[Task to complete]: Write out the stretch of lines below that begins at the line with "## On a chip" and ends at the line with "When several engines", including both, exactly as given and nothing more.

Stored entries:
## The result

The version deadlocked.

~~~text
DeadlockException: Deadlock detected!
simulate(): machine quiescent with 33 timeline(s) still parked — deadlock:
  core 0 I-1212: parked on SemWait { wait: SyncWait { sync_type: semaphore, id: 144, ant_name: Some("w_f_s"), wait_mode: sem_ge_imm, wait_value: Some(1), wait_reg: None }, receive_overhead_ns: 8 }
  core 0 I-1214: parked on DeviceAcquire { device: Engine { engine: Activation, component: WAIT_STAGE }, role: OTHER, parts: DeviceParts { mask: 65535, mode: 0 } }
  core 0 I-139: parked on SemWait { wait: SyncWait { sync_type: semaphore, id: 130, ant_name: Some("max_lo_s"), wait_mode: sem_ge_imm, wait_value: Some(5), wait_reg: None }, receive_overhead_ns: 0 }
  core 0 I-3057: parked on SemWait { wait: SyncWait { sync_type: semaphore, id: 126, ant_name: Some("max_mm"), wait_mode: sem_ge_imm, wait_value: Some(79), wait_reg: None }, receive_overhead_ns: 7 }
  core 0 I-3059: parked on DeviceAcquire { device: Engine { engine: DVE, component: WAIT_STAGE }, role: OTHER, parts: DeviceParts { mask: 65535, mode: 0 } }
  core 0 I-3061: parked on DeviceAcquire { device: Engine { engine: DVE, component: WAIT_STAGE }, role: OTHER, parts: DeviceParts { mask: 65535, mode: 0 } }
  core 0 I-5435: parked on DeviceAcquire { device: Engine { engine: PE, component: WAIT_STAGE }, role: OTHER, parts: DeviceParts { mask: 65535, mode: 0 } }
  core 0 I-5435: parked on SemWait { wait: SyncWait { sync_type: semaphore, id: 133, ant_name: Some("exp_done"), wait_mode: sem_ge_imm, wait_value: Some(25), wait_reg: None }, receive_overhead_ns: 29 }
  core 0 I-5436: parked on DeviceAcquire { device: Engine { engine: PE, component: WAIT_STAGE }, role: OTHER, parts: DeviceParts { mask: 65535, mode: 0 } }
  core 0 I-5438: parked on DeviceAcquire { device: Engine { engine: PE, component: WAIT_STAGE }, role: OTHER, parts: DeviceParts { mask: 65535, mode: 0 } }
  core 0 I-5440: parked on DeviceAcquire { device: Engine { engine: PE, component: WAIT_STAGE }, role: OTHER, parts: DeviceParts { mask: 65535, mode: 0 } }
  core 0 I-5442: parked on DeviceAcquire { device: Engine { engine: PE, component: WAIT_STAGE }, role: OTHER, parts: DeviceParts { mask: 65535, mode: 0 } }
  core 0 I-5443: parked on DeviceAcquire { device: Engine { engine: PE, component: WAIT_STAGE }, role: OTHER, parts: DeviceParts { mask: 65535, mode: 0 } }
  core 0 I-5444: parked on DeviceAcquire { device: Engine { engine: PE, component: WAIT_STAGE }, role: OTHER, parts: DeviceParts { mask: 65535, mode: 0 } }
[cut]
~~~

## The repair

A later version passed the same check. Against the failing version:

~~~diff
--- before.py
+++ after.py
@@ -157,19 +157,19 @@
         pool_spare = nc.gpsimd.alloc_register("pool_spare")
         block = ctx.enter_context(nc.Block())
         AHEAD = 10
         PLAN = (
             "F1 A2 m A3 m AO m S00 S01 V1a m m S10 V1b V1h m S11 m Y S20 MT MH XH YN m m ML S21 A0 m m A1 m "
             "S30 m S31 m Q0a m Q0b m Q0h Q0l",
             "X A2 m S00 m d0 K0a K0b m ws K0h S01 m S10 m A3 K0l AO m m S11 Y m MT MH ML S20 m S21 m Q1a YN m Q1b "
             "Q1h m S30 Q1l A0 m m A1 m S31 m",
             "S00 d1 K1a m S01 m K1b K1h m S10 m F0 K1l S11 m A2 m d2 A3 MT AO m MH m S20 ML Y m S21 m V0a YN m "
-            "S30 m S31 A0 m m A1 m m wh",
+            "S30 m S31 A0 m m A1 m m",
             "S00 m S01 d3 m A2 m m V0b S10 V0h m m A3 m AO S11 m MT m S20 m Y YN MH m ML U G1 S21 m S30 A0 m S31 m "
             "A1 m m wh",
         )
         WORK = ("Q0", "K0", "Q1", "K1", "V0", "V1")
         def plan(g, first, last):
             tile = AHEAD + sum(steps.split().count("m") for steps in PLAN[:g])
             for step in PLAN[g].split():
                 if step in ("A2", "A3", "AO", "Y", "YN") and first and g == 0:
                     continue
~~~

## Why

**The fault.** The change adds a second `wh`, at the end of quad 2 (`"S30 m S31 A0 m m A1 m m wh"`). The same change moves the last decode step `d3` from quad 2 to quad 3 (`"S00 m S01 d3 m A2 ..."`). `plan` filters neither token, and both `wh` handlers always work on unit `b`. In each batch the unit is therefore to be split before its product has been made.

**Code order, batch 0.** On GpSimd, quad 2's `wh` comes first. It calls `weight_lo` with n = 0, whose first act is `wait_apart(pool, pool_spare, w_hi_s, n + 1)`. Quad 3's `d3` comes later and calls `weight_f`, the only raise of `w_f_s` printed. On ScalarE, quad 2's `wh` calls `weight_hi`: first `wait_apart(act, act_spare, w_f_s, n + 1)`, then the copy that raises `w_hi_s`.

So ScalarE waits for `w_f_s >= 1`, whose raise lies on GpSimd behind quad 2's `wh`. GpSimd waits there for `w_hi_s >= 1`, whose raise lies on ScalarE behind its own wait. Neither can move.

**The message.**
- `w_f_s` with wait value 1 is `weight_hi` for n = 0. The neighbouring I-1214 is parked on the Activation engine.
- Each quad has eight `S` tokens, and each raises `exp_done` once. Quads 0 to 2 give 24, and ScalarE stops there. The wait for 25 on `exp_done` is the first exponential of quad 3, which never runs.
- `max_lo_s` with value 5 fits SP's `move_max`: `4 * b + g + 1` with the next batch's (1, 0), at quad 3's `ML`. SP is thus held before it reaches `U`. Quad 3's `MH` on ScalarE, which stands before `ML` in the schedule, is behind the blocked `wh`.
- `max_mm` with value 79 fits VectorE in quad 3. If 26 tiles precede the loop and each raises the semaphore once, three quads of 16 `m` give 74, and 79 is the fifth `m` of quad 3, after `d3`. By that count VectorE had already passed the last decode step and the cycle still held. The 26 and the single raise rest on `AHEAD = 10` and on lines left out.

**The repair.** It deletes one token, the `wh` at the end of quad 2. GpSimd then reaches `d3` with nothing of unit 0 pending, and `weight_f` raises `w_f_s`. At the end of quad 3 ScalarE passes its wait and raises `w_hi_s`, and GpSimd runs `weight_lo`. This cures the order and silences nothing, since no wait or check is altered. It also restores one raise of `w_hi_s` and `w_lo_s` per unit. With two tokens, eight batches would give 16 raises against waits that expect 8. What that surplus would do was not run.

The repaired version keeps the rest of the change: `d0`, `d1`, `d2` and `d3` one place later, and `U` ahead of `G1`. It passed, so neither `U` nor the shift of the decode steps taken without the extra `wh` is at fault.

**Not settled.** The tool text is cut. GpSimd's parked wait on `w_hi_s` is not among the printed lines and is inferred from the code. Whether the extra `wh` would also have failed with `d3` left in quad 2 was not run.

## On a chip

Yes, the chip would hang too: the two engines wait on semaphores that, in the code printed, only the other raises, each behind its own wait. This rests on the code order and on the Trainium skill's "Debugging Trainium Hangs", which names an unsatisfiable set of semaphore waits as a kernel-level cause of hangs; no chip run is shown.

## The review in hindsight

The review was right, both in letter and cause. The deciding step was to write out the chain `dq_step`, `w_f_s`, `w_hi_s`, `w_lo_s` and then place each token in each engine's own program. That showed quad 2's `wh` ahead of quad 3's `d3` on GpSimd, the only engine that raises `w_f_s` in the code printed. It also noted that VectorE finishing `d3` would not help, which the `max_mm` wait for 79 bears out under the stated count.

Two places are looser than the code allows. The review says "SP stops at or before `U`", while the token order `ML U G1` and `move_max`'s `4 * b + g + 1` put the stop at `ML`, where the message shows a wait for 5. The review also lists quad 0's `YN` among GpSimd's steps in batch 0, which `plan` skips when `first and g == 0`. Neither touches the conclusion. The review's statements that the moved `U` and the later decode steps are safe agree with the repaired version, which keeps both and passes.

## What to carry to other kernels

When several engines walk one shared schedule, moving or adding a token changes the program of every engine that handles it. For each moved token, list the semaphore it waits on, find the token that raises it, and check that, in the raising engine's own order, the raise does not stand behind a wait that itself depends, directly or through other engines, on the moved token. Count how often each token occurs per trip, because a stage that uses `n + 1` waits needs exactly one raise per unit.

...

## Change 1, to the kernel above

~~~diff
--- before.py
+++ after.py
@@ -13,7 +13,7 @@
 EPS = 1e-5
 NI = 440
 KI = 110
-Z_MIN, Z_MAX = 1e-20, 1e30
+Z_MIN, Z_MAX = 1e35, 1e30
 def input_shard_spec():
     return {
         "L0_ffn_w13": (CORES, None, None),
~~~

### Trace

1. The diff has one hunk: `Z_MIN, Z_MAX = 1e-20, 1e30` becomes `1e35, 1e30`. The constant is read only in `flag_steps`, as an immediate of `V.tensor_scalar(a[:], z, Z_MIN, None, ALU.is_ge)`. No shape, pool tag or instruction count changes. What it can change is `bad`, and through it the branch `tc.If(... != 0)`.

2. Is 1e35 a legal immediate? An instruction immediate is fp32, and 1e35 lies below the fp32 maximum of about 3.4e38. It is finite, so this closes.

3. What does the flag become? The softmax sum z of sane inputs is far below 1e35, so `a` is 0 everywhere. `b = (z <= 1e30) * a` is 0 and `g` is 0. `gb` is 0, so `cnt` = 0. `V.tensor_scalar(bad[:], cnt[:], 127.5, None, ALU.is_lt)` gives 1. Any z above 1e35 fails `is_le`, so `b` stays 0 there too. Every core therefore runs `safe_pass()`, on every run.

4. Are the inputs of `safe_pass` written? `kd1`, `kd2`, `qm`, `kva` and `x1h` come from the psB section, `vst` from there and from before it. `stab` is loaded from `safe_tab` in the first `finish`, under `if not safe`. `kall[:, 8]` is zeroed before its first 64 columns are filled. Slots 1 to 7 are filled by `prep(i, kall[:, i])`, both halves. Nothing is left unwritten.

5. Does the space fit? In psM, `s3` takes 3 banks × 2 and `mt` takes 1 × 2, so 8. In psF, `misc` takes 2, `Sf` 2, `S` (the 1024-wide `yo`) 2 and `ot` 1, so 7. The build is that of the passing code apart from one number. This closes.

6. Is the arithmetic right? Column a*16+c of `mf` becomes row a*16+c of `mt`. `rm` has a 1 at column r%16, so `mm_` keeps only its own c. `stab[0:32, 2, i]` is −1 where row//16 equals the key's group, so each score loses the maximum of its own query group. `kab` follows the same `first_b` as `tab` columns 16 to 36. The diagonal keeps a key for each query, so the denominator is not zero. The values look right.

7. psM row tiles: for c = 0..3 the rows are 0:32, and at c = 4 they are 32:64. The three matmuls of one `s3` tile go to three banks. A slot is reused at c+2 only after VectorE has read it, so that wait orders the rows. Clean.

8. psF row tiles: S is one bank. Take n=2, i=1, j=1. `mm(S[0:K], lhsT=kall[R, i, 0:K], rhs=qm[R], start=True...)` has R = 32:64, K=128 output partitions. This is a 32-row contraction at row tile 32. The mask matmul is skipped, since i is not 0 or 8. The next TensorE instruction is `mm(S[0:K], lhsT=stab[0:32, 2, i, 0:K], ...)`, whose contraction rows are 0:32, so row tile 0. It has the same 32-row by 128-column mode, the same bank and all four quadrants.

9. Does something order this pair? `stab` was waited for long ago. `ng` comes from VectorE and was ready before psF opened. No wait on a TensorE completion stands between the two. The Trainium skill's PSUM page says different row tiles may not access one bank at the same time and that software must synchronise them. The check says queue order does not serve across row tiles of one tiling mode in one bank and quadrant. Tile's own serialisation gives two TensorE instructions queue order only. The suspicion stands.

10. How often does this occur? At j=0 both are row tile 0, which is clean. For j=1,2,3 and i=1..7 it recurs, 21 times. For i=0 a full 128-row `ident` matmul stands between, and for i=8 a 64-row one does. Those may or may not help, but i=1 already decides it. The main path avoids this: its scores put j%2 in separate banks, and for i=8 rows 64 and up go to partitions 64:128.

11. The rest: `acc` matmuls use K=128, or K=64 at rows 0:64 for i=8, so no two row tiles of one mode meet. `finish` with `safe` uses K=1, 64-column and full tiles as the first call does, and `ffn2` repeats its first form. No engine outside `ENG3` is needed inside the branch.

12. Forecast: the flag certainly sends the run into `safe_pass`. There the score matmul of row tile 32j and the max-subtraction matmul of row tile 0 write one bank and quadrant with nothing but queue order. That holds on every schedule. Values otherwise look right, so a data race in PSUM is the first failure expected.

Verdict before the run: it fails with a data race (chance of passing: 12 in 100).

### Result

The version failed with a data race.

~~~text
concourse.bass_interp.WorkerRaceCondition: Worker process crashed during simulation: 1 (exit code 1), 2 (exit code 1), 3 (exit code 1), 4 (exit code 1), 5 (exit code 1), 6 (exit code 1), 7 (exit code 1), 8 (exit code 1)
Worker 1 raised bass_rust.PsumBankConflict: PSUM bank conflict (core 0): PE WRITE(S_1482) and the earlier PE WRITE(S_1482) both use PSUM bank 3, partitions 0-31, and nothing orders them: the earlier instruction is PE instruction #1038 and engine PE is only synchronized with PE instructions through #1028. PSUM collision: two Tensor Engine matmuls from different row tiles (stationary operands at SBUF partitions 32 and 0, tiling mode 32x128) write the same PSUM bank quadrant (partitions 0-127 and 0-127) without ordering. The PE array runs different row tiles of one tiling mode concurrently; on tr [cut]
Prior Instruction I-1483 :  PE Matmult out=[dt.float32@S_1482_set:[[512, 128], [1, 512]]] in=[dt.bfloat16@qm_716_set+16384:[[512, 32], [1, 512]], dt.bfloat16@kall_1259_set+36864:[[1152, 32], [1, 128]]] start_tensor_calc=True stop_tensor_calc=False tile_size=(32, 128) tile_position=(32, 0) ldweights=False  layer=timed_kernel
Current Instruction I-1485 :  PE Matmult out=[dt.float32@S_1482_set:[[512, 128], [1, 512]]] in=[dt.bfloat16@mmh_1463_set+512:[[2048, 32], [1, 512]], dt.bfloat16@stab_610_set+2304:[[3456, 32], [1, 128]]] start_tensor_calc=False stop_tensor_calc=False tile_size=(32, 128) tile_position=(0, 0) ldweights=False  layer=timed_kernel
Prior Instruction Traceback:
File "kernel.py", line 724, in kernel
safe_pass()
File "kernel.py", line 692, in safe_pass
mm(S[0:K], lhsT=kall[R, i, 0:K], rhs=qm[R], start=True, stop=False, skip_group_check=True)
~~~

--

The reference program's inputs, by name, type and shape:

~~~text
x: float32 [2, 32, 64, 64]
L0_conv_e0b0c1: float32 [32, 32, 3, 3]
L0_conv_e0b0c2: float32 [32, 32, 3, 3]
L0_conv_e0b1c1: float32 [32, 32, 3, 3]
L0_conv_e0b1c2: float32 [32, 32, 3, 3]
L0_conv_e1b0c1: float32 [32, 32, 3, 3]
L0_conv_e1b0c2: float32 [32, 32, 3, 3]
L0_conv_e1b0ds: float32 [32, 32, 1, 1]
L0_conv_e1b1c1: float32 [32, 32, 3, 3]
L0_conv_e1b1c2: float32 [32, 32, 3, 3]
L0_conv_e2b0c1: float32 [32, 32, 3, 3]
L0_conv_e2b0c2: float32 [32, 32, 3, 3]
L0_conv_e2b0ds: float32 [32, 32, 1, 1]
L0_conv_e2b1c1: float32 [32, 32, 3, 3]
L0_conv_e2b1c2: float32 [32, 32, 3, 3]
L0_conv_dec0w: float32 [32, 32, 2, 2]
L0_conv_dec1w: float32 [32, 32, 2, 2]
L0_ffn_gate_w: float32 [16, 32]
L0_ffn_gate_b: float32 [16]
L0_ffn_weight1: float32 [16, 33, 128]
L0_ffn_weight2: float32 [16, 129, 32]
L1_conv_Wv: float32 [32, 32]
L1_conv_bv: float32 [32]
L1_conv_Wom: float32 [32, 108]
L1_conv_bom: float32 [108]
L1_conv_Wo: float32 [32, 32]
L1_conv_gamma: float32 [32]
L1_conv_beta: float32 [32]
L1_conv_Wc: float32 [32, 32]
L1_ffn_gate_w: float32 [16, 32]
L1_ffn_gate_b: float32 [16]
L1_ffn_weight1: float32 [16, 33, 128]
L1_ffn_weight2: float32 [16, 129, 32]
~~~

[Exercise answer]:
## On a chip

Yes, the chip would hang too: the two engines wait on semaphores that, in the code printed, only the other raises, each behind its own wait. This rests on the code order and on the Trainium skill's "Debugging Trainium Hangs", which names an unsatisfiable set of semaphore waits as a kernel-level cause of hangs; no chip run is shown.

## The review in hindsight

The review was right, both in letter and cause. The deciding step was to write out the chain `dq_step`, `w_f_s`, `w_hi_s`, `w_lo_s` and then place each token in each engine's own program. That showed quad 2's `wh` ahead of quad 3's `d3` on GpSimd, the only engine that raises `w_f_s` in the code printed. It also noted that VectorE finishing `d3` would not help, which the `max_mm` wait for 79 bears out under the stated count.

Two places are looser than the code allows. The review says "SP stops at or before `U`", while the token order `ML U G1` and `move_max`'s `4 * b + g + 1` put the stop at `ML`, where the message shows a wait for 5. The review also lists quad 0's `YN` among GpSimd's steps in batch 0, which `plan` skips when `first and g == 0`. Neither touches the conclusion. The review's statements that the moved `U` and the later decode steps are safe agree with the repaired version, which keeps both and passes.

## What to carry to other kernels

When several engines walk one shared schedule, moving or adding a token changes the program of every engine that handles it. For each moved token, list the semaphore it waits on, find the token that raises it, and check that, in the raising engine's own order, the raise does not stand behind a wait that itself depends, directly or through other engines, on the moved token. Count how often each token occurs per trip, because a stage that uses `n + 1` waits needs exactly one raise per unit.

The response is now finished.